On-device pipeline
- Robust voice activity detection: RNNoise-based VAD continuously tracks speech and suppresses background noise.
- Segmentation tuned for conversation: Phrase boundaries with padding and merging preserve context between utterances.
- Audio conditioning: We normalise to −14 LUFS with K-weighting, then apply a 50 Hz second-order Butterworth high-pass filter.
- Band-limited resampling: 48 kHz audio is converted to 16 kHz to match Whisper-derived model expectations.
- Context-preserving batching: Dictation streams in ~30 second blocks so longer thoughts stay coherent.
- Core ML + Metal acceleration: Optimised operators keep inference responsive while remaining energy-efficient.
Why it feels faster
- No uploads: Audio never leaves your Mac, eliminating network latency and compression artefacts.
- Quick finalisation: When you release the hotkey, the current batch finalises within 2–3 seconds on an M-series Mac.

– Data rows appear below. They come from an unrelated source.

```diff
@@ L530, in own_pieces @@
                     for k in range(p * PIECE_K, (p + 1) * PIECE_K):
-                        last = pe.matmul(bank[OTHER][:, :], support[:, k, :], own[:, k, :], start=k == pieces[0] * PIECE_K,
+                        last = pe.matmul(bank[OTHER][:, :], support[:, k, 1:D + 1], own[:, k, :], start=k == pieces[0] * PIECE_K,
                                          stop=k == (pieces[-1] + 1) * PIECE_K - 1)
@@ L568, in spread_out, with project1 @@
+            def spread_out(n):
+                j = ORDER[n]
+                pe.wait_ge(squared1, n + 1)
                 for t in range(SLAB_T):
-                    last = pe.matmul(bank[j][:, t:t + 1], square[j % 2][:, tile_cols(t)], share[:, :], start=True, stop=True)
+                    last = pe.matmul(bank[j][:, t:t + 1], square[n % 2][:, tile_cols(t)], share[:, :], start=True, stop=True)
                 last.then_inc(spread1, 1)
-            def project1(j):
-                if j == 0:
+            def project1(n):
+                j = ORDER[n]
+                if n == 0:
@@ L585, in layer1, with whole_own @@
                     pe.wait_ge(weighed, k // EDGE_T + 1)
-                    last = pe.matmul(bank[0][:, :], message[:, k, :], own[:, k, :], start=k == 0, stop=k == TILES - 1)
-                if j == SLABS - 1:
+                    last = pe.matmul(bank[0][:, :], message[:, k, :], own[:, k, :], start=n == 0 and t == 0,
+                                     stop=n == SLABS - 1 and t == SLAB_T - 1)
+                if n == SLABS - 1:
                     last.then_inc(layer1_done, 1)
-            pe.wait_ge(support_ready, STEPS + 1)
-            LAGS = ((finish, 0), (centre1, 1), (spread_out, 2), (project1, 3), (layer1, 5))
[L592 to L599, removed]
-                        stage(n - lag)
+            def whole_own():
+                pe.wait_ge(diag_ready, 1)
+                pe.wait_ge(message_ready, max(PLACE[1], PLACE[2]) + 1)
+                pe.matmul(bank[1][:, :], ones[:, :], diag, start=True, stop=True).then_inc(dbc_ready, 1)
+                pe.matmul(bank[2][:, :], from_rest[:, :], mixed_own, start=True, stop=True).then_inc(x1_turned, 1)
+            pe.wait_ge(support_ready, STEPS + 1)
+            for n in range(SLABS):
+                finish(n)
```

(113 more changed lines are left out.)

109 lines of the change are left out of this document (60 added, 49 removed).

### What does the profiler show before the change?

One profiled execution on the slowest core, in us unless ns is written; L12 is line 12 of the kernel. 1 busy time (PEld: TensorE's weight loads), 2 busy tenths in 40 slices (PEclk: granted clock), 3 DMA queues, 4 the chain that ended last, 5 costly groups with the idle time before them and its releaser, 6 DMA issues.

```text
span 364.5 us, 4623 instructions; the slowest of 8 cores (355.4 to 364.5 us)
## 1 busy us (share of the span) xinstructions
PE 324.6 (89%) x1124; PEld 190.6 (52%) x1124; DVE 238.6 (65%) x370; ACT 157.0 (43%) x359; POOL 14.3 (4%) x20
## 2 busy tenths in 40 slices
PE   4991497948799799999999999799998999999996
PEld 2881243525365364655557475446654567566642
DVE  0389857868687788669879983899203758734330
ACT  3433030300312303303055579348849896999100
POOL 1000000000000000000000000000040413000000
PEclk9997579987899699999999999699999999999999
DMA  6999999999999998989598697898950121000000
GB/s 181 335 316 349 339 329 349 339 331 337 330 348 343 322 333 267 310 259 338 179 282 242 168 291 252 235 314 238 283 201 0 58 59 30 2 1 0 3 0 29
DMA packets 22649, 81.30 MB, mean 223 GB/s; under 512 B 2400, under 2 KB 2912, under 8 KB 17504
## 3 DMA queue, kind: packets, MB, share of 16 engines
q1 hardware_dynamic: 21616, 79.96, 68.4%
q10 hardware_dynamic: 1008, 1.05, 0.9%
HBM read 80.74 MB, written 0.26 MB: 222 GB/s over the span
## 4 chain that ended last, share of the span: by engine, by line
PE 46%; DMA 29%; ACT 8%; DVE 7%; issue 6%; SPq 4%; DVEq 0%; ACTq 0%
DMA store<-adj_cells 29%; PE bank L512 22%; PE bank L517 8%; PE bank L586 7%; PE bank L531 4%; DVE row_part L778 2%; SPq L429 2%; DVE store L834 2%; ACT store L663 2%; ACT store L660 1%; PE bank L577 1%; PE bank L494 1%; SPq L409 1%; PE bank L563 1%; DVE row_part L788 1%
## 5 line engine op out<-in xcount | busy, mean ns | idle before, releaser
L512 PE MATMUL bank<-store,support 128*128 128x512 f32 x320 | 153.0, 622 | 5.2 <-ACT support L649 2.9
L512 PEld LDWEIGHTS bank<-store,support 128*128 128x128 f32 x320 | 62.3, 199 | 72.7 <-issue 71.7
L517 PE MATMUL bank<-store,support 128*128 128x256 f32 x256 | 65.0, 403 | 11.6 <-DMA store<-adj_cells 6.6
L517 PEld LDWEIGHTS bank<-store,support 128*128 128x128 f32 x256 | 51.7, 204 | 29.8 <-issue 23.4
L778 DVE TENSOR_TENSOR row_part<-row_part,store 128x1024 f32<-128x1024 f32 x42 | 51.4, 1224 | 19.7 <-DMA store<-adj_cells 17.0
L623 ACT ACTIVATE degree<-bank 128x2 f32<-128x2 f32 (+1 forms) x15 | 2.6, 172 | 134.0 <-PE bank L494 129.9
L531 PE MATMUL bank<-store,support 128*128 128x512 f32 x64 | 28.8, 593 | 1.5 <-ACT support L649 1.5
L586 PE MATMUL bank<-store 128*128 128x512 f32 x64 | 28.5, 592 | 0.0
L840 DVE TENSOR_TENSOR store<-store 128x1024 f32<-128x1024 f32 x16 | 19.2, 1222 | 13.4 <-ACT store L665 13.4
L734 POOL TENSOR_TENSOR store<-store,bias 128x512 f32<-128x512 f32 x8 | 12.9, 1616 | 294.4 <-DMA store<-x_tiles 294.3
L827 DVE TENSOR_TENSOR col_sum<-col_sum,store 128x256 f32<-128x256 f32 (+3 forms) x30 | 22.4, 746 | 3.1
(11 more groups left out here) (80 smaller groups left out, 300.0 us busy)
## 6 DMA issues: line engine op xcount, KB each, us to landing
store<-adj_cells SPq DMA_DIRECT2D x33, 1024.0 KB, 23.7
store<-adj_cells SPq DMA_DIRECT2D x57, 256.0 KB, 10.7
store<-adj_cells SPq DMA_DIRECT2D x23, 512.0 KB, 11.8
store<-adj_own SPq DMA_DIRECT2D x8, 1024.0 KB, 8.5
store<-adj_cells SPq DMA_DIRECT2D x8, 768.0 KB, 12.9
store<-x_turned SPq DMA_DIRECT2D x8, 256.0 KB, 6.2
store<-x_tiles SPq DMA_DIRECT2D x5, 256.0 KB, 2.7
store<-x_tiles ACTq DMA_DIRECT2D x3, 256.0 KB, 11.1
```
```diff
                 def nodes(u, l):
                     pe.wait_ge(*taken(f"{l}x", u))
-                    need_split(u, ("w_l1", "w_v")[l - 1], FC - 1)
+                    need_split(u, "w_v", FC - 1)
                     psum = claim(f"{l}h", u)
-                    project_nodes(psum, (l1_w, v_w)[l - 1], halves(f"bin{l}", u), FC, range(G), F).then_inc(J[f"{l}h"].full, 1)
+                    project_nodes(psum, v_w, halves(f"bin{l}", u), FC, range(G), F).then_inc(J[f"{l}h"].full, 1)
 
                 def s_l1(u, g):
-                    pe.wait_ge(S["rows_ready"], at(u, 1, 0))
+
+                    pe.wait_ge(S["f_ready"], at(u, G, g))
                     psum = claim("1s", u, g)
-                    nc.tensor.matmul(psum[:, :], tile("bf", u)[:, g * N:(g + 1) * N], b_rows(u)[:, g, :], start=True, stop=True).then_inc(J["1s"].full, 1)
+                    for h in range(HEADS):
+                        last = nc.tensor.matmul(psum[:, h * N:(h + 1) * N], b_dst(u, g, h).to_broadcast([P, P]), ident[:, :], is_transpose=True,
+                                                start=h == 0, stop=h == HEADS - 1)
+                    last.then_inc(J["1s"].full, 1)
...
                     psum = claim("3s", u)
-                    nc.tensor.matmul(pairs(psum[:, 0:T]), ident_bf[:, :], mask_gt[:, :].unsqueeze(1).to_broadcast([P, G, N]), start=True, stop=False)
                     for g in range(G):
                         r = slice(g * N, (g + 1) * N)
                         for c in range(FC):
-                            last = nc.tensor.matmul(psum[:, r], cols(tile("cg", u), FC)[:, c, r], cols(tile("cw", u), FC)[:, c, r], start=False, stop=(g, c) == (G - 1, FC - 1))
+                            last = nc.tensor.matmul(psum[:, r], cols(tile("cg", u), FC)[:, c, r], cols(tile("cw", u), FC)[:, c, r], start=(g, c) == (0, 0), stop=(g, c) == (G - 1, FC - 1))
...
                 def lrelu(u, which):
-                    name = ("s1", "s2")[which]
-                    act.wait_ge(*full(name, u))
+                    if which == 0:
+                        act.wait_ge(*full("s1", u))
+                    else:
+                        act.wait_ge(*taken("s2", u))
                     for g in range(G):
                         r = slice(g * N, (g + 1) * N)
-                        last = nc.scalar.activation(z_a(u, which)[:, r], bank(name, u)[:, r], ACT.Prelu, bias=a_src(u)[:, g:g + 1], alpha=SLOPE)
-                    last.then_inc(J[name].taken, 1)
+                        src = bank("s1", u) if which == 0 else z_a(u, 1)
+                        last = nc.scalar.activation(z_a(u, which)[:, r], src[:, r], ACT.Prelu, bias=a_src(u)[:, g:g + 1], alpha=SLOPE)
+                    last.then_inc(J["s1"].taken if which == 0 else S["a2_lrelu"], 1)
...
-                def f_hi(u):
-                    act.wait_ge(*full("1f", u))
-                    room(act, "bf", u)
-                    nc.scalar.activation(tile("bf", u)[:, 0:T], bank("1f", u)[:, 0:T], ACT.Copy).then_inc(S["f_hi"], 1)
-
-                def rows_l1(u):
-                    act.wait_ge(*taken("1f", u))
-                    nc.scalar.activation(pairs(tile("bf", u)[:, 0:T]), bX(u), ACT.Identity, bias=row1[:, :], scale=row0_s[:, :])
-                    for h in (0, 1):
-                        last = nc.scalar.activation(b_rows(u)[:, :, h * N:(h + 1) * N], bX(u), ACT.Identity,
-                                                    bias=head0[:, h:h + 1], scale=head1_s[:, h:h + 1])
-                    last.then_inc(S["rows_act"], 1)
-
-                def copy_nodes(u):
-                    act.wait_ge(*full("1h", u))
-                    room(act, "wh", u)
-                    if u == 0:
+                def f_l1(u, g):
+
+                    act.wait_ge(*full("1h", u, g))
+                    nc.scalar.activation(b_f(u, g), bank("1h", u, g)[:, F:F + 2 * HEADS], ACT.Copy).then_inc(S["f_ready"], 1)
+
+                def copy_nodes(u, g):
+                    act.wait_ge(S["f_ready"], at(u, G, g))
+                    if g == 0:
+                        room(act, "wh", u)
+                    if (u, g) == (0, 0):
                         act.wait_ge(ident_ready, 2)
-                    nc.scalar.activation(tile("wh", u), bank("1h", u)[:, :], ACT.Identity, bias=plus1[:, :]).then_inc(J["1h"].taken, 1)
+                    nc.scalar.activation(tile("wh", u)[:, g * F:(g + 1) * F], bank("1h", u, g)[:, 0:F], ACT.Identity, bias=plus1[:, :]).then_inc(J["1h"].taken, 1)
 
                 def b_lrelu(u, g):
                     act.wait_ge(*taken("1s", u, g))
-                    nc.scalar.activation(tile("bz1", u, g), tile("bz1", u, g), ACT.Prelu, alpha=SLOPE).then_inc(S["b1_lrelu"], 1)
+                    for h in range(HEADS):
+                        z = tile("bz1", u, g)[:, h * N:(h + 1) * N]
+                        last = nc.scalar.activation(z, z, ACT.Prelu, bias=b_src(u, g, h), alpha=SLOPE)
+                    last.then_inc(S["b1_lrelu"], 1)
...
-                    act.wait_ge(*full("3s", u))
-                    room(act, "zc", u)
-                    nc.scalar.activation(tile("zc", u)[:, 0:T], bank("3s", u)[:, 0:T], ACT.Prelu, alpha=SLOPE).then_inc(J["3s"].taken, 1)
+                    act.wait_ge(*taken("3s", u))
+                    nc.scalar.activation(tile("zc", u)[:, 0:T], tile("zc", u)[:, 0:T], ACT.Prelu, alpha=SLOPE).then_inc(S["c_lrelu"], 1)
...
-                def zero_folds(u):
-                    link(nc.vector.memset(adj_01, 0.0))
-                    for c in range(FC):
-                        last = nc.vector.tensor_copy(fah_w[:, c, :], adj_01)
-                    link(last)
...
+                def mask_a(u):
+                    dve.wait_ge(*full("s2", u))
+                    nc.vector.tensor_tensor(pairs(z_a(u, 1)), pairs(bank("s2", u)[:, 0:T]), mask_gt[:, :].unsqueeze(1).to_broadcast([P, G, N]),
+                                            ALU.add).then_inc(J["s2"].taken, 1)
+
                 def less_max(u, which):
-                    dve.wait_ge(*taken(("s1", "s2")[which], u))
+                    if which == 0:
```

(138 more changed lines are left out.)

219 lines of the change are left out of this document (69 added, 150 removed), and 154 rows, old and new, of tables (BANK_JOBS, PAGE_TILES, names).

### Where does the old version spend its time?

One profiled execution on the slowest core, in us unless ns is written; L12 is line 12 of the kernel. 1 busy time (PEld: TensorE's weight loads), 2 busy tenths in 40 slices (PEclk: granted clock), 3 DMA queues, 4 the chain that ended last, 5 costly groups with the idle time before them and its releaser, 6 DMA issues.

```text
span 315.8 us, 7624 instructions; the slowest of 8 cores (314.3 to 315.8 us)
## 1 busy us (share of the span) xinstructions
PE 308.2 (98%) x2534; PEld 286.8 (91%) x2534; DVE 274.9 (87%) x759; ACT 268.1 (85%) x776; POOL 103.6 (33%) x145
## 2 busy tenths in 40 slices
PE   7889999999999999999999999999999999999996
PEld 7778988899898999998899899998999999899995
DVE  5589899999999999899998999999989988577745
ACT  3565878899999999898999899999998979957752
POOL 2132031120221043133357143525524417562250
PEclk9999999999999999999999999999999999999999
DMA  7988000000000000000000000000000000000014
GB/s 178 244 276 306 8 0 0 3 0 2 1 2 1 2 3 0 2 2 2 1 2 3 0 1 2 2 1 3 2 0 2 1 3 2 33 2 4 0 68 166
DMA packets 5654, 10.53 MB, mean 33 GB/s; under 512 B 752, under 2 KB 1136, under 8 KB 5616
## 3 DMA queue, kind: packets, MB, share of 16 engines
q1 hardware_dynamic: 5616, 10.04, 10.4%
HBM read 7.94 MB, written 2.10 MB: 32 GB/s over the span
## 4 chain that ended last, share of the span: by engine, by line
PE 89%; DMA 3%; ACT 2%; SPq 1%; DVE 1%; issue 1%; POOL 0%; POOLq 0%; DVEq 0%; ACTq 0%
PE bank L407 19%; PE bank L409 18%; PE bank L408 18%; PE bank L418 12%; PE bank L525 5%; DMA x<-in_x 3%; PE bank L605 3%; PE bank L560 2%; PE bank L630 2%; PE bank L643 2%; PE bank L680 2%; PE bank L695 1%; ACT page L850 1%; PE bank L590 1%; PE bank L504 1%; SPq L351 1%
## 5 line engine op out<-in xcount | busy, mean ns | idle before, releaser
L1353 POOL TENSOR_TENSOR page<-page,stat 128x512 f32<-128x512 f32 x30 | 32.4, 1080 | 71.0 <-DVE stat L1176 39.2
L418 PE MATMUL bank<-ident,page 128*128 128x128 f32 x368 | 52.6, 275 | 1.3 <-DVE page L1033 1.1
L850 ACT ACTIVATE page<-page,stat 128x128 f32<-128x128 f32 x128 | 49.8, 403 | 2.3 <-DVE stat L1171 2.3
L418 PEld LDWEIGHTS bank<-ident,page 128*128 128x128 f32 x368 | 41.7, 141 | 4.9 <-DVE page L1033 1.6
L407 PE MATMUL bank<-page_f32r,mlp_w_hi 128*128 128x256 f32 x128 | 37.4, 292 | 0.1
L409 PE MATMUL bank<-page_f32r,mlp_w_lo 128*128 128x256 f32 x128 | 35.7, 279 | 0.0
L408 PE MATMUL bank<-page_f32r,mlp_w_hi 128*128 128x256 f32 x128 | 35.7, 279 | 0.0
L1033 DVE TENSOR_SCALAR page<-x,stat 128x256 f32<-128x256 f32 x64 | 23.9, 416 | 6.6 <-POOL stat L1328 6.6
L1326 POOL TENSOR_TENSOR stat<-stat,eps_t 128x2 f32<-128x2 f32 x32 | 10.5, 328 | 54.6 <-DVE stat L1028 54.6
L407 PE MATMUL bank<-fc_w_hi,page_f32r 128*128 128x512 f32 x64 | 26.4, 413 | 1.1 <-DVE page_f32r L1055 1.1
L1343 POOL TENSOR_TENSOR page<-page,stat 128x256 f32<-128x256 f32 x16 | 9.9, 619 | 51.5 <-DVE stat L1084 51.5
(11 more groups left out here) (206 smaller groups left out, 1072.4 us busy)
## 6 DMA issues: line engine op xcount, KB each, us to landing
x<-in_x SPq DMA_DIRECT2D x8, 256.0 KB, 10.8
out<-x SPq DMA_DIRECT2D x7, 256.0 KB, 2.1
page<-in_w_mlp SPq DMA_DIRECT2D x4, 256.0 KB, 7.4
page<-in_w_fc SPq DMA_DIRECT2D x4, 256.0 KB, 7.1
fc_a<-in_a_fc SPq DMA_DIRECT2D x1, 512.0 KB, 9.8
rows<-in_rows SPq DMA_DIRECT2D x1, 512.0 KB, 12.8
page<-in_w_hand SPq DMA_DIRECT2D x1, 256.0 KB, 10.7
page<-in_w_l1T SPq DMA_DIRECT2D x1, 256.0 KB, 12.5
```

- Energy-aware scheduling: On-device inference avoids long-running cloud calls, keeping laptops cooler and quieter.
Why it stays accurate
- Signal-first improvements: We reinforce audio quality before recognition instead of post-processing transcripts with heavy prompt engineering.
- Noise resilience: RNNoise lowers ambient distractions without over-smoothing consonants and sibilants.
- Domain vocabulary: Custom word lists feed directly into the recogniser, keeping technical jargon intact.
Privacy and reviews
- Mac App Store distribution: Voice Type ships with Apple notarisation and sandboxing enabled.
- Authentic transparency: App Store reviews are shown without filtering, including critical feedback.
- Minimal network calls: We only ping Apple for receipt checks and, if you enable it, your optional rewrite provider.
Optional instant rewrite
Enable bring-your-own-key rewriting to hand transcripts to a rapid LLM for formatting, summary, or drafting. Because dictation stays local, you maintain full control over routing and retention.